Adenolymphoma (also called Warthin's tumour: WT) is a benign neoplasm of the salivary glands that almost exclusively occurs in the parotid gland, more often at the inferior pole, and usually affects white men aged 55 years. It has a classical composite histological appearance, with an epithelial component and a lymphoid stroma. The malignant transformation of WT is a very rare event. The lymphoid component may evolve into malignant lymphoma [1], whereas the epithelial component may develop into mucoepidermoid carcinoma [2], adenocarcinoma [3] or squamous cell carcinoma [4-7]. To the best of our knowledge, only Onder [8] has previously reported a case of poorly differentiated carcinoma of the parotid gland arising from WT.

Case presentation

A 73-year-old man was brought to our attention in January 2001 because of a swelling in the right parotid region, which had appeared three years before but had always been neglected by the patient because of its asymptomatic nature. It had apparently grown more rapidly over the previous two months, and a physical examination revealed the presence of a voluminous mass with a regular border that was mobile on the superficial and deep planes, and did not hurt upon palpation. There were no palpable cervical lymph nodes.
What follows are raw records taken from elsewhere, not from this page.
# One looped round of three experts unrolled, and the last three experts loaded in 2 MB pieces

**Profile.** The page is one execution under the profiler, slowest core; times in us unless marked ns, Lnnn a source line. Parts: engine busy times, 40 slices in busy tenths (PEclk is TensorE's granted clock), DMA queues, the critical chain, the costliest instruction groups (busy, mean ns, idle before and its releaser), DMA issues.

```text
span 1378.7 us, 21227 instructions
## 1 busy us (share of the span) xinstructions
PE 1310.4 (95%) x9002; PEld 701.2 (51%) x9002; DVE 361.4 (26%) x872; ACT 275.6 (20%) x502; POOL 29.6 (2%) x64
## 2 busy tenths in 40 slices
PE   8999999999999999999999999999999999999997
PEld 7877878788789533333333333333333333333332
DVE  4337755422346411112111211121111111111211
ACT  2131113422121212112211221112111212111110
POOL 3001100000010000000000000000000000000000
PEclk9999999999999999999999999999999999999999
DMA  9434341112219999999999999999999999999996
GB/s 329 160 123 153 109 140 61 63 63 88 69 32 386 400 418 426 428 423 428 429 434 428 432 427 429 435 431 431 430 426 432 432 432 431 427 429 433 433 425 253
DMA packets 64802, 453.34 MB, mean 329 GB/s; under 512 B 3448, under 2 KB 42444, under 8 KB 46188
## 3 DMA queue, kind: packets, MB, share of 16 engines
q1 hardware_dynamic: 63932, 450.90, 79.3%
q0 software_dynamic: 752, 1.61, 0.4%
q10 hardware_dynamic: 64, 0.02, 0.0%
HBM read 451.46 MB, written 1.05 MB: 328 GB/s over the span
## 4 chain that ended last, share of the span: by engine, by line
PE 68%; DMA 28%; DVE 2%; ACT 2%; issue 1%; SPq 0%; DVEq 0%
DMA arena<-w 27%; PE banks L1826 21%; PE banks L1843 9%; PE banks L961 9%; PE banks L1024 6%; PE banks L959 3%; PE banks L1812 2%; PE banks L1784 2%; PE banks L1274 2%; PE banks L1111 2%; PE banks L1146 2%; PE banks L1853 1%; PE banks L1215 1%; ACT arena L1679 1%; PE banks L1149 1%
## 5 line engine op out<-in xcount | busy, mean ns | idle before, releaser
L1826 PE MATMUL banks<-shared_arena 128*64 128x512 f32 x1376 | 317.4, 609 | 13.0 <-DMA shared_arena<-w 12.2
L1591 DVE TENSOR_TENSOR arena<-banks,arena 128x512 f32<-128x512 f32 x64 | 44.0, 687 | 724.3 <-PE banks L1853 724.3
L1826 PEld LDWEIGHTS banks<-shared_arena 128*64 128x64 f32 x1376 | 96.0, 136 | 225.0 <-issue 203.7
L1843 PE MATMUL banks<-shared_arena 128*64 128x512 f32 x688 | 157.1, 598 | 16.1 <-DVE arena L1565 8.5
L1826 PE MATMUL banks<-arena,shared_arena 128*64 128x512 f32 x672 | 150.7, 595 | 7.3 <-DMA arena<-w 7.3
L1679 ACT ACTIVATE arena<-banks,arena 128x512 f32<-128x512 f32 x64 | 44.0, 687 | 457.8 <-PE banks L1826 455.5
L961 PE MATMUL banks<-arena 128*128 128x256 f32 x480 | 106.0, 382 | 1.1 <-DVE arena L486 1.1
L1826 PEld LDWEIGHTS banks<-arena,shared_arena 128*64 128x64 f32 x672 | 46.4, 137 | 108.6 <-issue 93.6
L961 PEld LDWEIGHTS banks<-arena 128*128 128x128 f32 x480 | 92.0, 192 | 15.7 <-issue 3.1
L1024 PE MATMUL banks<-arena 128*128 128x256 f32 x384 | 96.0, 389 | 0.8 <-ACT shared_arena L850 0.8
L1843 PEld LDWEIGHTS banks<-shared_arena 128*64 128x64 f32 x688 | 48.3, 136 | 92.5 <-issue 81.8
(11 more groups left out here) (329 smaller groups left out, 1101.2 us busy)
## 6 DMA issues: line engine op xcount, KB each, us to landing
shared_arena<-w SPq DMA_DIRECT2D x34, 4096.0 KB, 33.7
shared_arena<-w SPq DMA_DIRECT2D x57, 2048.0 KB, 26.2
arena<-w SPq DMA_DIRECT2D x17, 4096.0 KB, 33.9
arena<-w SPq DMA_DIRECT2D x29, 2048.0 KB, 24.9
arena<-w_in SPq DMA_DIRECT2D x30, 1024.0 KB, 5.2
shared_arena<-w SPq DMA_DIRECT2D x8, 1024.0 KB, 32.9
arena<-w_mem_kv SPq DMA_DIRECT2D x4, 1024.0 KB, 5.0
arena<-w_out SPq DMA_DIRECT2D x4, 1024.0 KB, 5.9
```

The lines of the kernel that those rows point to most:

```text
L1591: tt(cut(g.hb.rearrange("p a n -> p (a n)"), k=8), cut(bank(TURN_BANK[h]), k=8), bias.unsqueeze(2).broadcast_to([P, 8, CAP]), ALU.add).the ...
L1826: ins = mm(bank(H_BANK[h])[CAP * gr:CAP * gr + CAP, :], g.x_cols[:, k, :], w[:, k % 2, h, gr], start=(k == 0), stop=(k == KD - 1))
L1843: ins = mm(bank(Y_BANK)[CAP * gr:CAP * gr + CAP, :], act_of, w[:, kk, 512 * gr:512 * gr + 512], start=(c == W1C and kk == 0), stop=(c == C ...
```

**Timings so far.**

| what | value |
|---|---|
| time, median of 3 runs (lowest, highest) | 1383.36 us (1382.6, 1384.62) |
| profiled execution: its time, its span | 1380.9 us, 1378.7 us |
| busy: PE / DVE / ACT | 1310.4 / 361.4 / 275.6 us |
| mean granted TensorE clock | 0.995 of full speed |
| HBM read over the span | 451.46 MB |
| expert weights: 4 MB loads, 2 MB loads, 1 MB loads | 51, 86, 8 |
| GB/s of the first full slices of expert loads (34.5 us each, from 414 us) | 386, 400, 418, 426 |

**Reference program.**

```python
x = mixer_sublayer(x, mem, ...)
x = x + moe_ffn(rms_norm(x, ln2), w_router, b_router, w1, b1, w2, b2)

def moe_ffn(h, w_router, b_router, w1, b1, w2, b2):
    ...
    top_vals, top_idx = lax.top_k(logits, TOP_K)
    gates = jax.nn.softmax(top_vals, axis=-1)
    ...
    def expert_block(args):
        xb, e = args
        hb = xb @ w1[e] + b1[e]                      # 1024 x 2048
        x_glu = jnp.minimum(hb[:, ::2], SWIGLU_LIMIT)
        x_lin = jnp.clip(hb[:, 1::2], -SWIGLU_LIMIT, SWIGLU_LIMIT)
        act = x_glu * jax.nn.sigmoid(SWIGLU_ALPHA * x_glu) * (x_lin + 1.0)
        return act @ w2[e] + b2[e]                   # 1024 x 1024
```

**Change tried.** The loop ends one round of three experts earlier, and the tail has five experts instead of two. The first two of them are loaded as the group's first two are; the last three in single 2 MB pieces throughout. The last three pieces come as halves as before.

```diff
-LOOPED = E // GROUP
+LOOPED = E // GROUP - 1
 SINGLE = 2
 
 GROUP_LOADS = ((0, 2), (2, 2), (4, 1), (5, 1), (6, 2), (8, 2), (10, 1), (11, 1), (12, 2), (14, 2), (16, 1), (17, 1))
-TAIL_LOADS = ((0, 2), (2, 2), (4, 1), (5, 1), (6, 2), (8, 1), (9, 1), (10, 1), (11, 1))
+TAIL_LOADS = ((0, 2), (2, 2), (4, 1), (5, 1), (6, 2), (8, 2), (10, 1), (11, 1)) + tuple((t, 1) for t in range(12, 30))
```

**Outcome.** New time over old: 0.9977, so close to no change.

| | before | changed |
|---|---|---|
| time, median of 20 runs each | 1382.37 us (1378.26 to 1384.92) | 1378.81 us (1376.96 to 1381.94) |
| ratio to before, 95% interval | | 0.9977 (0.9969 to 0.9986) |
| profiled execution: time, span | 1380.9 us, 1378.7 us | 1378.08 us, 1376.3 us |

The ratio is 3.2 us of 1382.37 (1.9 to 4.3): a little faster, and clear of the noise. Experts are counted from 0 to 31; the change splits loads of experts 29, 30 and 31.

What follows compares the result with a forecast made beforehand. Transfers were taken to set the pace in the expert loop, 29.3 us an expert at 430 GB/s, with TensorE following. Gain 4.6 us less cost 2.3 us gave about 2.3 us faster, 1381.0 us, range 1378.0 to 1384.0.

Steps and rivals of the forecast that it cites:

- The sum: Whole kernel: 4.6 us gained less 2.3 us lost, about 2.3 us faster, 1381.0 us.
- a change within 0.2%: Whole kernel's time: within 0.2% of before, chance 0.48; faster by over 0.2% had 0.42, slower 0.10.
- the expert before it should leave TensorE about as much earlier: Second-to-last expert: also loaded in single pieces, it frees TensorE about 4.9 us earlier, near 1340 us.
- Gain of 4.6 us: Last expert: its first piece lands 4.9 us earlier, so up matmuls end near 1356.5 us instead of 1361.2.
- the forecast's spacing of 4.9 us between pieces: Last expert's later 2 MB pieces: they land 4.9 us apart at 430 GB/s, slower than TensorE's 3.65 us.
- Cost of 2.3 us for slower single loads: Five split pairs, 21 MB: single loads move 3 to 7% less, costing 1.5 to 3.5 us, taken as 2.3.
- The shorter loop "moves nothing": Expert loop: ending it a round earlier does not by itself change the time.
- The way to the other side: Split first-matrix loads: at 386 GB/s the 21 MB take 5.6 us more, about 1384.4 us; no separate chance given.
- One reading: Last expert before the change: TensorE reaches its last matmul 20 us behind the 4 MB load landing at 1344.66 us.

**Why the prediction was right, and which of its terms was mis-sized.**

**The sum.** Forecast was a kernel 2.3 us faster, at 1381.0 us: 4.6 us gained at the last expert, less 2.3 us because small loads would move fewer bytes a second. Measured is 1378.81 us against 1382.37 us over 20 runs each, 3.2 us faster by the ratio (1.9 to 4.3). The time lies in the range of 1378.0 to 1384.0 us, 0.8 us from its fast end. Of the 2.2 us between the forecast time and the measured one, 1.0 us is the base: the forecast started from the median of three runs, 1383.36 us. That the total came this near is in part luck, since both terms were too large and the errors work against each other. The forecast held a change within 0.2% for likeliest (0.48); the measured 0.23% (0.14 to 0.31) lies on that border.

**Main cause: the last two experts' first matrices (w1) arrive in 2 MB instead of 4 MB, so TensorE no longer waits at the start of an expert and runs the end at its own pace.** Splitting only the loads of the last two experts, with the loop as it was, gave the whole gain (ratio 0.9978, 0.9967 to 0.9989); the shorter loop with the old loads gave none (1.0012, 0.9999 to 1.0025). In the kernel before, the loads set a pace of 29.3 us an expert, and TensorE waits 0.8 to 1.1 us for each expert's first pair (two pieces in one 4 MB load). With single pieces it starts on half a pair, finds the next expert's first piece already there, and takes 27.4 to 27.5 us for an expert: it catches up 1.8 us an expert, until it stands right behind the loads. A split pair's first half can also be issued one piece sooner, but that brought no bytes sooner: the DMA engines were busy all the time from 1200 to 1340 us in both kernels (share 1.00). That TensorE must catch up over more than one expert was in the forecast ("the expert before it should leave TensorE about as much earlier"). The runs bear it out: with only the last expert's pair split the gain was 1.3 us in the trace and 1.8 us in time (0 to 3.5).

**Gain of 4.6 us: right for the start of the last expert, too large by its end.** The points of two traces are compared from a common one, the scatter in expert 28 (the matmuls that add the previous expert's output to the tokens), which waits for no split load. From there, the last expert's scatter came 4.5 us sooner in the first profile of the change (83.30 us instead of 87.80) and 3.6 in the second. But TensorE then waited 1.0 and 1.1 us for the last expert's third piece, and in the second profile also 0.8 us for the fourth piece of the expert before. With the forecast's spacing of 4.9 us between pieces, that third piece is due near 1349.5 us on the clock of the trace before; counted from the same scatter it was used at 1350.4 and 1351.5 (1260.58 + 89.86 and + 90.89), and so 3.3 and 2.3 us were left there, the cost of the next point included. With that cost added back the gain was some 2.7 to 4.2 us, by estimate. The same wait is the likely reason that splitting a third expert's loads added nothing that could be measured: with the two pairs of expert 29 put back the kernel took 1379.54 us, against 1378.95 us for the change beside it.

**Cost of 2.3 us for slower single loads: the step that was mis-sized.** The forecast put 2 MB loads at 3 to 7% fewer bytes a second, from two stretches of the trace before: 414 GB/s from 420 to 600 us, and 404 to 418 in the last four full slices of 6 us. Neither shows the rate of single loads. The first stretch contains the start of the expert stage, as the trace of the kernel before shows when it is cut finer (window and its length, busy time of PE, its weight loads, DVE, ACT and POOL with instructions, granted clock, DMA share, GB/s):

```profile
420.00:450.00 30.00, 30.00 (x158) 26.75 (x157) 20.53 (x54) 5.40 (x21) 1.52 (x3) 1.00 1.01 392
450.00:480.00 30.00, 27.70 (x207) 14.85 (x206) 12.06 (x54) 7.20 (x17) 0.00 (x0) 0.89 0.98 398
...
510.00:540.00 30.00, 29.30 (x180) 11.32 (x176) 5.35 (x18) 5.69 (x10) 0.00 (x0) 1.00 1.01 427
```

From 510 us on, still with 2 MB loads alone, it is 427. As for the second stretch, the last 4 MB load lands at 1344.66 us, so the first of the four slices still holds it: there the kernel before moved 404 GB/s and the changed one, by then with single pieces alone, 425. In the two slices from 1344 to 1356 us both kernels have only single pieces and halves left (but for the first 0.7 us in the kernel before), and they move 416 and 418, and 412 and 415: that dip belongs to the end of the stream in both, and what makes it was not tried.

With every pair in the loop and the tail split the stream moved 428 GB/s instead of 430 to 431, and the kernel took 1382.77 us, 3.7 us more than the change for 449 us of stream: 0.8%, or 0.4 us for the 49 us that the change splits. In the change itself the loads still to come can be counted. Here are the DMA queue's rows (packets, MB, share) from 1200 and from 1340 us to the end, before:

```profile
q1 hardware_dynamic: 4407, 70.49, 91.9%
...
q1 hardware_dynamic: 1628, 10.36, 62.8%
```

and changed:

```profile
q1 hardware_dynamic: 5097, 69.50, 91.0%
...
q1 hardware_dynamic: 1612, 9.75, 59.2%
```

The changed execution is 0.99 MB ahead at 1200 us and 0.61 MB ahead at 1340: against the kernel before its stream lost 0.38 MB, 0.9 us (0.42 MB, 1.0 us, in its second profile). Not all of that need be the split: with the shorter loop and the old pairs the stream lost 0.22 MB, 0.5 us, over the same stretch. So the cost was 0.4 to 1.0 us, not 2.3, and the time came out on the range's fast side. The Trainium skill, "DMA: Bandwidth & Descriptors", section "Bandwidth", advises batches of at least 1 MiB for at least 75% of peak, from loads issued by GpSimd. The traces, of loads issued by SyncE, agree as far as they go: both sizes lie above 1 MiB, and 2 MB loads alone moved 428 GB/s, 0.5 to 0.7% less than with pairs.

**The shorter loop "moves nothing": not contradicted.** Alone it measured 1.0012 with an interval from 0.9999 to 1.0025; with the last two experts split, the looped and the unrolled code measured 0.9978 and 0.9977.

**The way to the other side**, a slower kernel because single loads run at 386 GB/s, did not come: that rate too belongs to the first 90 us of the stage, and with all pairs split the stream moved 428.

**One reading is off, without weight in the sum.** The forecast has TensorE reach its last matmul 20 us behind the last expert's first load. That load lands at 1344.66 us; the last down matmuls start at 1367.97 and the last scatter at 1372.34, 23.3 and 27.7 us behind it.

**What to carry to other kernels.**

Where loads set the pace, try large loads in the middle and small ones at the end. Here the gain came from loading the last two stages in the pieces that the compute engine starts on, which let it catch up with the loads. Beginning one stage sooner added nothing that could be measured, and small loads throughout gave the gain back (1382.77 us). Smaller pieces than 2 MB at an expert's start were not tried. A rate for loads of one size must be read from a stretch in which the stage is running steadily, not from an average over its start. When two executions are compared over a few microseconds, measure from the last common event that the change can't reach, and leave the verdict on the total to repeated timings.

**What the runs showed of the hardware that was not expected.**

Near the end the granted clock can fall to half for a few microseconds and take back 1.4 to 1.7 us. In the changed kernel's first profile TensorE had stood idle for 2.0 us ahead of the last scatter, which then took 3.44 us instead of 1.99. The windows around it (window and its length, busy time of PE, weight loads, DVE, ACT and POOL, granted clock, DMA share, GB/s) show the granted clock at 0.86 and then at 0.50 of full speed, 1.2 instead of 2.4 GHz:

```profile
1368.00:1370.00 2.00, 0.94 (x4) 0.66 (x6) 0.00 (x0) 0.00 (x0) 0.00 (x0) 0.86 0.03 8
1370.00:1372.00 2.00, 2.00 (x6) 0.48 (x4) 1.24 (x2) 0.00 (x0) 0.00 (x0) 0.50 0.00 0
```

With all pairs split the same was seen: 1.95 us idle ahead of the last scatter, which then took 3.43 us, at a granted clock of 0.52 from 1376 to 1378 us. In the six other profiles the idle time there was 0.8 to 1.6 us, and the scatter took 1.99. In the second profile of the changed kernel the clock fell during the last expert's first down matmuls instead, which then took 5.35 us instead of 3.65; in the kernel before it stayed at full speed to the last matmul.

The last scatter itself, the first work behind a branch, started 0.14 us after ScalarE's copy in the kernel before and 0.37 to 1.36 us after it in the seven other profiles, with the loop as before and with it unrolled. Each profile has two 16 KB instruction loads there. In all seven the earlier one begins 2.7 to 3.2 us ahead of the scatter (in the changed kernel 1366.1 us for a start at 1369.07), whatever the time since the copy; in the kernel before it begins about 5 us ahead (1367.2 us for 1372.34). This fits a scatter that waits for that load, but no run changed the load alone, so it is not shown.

Three weeks before, the patient had undergone an ultrasound (US) examination of the neck and salivary glands, and a fine-needle aspiration biopsy revealed a mass on the superficial lobe of the parotid. The biopsy specimen suggested Warthin's tumour, but was negative for malignant cells. The computed tomography (CT) scan made using intravenous contrast medium confirmed the presence of a 3.4 × 2.5 cm mass on the right parotid gland. No pathological lymph nodes were identified (Fig. 1).

Figure 1

An axial computed tomography scan with contrast medium showing a 3.4 × 2.5 cm mass on the right parotid gland (arrows).
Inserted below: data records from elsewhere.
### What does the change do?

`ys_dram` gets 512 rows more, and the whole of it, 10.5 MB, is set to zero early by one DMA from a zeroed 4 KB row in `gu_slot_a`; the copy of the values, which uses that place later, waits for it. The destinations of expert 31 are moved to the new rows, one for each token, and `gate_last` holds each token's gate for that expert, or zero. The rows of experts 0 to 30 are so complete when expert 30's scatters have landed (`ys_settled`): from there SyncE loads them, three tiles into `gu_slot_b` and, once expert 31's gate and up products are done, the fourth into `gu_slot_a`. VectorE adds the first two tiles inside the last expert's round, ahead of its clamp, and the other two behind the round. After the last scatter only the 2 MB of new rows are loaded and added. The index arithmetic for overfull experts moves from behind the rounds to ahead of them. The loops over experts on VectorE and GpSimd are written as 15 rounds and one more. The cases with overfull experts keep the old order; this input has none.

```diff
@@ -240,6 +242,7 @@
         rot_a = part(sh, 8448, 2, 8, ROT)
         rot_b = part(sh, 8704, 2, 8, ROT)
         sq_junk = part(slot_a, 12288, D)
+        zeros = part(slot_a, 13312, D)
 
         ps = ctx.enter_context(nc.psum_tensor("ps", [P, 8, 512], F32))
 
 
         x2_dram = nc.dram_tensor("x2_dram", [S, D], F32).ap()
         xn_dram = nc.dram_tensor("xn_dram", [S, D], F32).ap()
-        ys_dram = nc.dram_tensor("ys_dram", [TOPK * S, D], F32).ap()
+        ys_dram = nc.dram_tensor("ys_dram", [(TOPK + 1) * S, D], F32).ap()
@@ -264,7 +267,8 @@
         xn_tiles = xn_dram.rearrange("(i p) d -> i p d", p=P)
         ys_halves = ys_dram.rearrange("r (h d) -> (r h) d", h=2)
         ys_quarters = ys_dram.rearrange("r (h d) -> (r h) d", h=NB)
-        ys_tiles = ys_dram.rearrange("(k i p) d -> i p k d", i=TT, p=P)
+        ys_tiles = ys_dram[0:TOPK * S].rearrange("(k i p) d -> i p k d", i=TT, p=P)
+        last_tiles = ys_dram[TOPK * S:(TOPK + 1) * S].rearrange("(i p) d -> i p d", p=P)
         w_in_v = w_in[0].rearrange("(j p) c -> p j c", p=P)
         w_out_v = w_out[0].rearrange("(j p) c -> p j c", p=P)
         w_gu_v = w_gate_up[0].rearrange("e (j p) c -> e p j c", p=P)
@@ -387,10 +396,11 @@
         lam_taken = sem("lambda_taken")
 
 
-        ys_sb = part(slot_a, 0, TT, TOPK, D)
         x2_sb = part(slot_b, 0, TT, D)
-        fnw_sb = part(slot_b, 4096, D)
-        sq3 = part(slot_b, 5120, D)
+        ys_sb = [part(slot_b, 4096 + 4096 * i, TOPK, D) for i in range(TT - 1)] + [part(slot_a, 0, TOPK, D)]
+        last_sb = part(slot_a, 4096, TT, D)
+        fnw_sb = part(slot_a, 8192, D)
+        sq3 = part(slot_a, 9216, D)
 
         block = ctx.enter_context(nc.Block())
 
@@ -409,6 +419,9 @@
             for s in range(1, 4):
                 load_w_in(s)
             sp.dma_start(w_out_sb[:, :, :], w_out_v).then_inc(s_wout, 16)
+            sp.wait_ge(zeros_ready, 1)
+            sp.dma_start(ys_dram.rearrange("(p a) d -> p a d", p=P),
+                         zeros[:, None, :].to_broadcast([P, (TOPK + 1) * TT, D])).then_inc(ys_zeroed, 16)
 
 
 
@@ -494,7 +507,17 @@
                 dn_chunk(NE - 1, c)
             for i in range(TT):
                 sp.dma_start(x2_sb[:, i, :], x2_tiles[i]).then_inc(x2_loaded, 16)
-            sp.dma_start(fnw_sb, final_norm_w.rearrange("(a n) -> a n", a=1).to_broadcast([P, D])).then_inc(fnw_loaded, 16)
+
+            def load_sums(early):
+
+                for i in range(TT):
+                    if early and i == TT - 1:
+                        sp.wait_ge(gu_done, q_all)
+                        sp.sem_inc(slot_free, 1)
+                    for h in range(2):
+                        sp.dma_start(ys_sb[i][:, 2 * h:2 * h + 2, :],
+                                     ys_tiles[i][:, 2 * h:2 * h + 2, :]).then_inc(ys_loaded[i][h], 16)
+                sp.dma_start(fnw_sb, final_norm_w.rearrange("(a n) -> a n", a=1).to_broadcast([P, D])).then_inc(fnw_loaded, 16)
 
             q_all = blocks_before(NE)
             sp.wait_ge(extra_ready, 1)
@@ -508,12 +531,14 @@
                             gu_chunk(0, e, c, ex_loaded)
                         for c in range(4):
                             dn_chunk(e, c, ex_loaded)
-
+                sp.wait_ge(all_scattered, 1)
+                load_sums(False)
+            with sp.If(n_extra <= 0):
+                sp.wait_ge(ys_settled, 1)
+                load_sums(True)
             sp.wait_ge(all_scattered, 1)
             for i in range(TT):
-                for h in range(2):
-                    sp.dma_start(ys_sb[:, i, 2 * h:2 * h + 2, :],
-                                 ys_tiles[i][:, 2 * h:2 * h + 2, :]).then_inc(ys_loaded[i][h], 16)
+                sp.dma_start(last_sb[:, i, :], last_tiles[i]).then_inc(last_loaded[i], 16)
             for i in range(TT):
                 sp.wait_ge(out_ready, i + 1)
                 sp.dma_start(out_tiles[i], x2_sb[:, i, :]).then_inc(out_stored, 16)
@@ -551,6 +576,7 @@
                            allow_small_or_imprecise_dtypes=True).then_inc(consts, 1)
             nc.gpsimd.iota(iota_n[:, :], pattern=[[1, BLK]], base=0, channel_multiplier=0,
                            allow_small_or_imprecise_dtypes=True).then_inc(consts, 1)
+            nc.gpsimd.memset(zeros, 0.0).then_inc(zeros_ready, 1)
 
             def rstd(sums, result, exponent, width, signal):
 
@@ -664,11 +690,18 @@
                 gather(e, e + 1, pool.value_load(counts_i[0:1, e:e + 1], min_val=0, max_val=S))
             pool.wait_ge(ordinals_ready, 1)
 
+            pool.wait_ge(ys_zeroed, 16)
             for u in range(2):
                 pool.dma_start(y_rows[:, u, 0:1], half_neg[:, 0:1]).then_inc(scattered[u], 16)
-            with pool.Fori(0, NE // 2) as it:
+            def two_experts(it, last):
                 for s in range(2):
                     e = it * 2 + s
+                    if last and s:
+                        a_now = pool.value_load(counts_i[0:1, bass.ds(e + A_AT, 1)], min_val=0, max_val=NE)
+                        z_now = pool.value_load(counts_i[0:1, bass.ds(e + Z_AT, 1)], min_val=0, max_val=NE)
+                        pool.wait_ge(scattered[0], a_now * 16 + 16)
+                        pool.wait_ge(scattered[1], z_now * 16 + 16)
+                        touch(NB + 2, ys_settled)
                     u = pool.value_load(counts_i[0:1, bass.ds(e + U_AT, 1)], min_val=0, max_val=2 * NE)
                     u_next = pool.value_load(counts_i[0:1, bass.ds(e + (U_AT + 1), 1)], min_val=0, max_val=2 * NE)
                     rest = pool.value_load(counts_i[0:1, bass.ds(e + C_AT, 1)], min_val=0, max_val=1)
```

The patient underwent a right superficial parotidectomy and, as an analysis of a frozen section showed the presence of poorly differentiated carcinoma cells, the surgeon extended the exeresis of the gland to the lower pole, preserving the facial nerve which was unaffected by the neoplasm. There were no right facial nerve deficits after the operation. The surgical specimen (3.5 × 2.5 × 1 cm) had a well-circumscribed, spherical, soft grey nodule with a few small cysts (a typical WT); the inner portion consisted of a harder yellow mass measuring 1.7 cm that proved to be a poorly differentiated carcinoma (Fig. 2).

Figure 2

Left panel (enlargement 10×): undifferentiated carcinoma with poorly squamous differentiation (bottom right) very near to a typical Warthin's tumour (upper left). The arrows indicate the transition zone from a benign to malignant neoplasm. Right panel (enlargement 40×): detail of the malignant area. Hematoxylin and eosin stains.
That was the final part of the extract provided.